For more than 22% of federal awards, the spending website literally doesn’t know where the money went. The “place of performance” of federal contracts was most likely to be wrong.

Rick Moran of the American Thinker observes:

No, this doesn’t mean that $619 billion has been “lost,” although some of it may have, indeed, gone down a black hole. What it means is that we have incompetents running federal departments. How can HHS not report $544 billion? Madness.   

The website is the result of the 2006 Federal Funding Accountability and Transparency Act, which was signed into law in 2006 by President George W. Bush. The two prime movers behind the bill were then-Senator Barack Obama and Senator Tom Coburn. Senator Coburn blasted the “complete failure” of the endeavor in a statement released by his office:

“The administration set a goal of 100% accuracy by the end of 2011,” Dr.
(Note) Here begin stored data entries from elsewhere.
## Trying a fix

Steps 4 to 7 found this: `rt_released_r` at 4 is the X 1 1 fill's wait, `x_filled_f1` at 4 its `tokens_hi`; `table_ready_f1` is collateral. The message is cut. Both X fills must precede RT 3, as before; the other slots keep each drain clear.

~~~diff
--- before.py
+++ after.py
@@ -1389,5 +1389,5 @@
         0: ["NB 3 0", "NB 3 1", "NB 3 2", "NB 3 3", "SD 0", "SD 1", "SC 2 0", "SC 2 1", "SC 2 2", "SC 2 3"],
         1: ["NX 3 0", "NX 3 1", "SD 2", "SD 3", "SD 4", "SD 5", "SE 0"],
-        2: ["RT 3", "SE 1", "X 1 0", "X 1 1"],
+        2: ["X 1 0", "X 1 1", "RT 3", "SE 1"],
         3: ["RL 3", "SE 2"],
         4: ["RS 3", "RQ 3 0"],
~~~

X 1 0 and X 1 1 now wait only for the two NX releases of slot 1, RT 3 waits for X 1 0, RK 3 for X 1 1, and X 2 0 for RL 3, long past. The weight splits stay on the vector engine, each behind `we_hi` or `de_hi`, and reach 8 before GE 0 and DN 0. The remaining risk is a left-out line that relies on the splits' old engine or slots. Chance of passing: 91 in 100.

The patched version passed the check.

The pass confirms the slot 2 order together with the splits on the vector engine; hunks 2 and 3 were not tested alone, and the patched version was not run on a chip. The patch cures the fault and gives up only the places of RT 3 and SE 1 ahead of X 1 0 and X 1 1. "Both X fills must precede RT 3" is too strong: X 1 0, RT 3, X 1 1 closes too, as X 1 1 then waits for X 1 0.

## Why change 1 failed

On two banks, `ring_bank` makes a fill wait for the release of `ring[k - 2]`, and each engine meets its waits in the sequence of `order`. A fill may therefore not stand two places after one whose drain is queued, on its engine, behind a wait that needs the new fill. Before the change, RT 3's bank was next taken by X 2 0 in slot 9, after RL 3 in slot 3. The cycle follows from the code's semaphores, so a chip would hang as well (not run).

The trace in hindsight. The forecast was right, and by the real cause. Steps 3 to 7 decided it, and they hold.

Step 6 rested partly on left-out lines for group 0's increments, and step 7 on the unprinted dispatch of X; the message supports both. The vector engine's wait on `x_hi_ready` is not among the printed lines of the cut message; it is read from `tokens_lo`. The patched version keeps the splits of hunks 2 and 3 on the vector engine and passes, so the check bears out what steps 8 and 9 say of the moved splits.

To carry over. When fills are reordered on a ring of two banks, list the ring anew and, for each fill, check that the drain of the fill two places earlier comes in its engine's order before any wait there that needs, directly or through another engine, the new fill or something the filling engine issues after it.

Coburn said, “Three years later the federal government cannot even break a 10% accuracy rate. This complete failure in spending transparency hurts our ability to assess the pros and cons of how Washington spends tax dollars. It is disappointing that the federal bureaucracy is so vast and unaccountable that the Administration cannot enact the president’s signature accomplishment as a senator requiring the government to disclose how and where it spends money. Without transparency there can be no accountability.”

Geoffrey Norman at the Weekly Standard points out that HHS—which “failed to report” $544 billion—has seen its role expanded under ObamaCare.

But don’t worry. Help is on the way:

OMB spokesman Jamal Brown said the administration is already working to improve the data following the passage of the DATA Act last year. “OMB is committed to federal spending transparency and working with agencies to improve the completeness and accuracy of data submissions,” he said in a statement.

Well, that’ll fix it.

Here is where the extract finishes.